─── Data section ───
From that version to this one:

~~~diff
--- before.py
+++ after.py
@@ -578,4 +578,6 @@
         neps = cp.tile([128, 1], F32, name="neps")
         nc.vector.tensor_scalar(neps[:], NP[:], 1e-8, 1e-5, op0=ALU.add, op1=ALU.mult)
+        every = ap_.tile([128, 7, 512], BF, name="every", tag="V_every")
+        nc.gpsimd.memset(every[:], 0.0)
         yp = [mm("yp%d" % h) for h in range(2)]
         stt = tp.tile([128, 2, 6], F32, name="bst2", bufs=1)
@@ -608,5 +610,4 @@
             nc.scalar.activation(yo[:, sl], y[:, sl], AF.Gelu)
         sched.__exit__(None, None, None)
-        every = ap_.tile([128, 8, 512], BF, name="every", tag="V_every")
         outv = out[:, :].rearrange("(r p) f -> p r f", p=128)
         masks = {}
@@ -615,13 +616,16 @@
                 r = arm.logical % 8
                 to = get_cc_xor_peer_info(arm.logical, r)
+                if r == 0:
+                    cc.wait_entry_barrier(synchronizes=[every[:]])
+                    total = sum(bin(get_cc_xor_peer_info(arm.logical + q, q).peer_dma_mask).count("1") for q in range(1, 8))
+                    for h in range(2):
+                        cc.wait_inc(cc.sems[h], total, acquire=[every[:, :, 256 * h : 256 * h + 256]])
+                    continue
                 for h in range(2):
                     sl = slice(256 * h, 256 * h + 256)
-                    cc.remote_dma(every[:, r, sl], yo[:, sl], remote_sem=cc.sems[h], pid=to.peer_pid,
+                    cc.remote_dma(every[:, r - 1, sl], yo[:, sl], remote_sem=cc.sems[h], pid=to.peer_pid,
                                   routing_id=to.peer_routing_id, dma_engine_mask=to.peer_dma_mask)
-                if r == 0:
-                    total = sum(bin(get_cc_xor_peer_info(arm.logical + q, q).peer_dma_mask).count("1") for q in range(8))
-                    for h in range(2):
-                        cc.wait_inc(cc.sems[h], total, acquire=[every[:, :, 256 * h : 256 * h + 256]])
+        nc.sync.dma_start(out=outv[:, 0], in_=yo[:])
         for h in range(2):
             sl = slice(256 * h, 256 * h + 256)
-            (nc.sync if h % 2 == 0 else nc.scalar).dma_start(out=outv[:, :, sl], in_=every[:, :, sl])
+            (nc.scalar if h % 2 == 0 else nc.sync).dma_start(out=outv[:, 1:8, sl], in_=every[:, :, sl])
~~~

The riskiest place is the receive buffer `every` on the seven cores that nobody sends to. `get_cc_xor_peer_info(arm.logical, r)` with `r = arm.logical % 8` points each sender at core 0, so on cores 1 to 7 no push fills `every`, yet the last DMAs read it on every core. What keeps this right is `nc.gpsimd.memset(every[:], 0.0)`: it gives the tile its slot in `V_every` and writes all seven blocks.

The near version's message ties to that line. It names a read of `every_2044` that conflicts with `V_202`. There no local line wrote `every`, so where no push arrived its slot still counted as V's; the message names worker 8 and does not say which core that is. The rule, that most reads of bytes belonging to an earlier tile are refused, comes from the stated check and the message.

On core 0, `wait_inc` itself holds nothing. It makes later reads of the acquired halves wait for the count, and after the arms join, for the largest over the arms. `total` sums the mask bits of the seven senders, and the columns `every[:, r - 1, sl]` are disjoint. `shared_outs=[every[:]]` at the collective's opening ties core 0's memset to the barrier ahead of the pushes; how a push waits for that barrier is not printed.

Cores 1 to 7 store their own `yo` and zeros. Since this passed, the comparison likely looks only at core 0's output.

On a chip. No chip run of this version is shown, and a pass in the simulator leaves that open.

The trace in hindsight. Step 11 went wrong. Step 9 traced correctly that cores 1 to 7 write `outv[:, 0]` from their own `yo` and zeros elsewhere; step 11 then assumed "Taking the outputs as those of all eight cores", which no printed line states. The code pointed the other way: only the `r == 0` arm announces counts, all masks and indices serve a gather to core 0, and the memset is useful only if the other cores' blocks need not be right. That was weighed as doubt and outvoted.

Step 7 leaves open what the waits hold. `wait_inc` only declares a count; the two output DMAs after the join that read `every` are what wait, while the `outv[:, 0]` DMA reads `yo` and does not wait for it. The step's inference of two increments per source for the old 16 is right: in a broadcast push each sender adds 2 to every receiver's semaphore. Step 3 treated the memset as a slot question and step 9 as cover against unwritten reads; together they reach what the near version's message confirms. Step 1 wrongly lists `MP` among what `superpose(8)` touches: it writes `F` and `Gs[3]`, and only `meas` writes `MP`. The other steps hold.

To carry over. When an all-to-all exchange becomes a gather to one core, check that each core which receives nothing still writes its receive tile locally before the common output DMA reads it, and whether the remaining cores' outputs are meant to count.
───
**Task brief**.
Count up the lines of the listing in which the word "slice" occurs, then state that number by itself.

**Solution below**.
2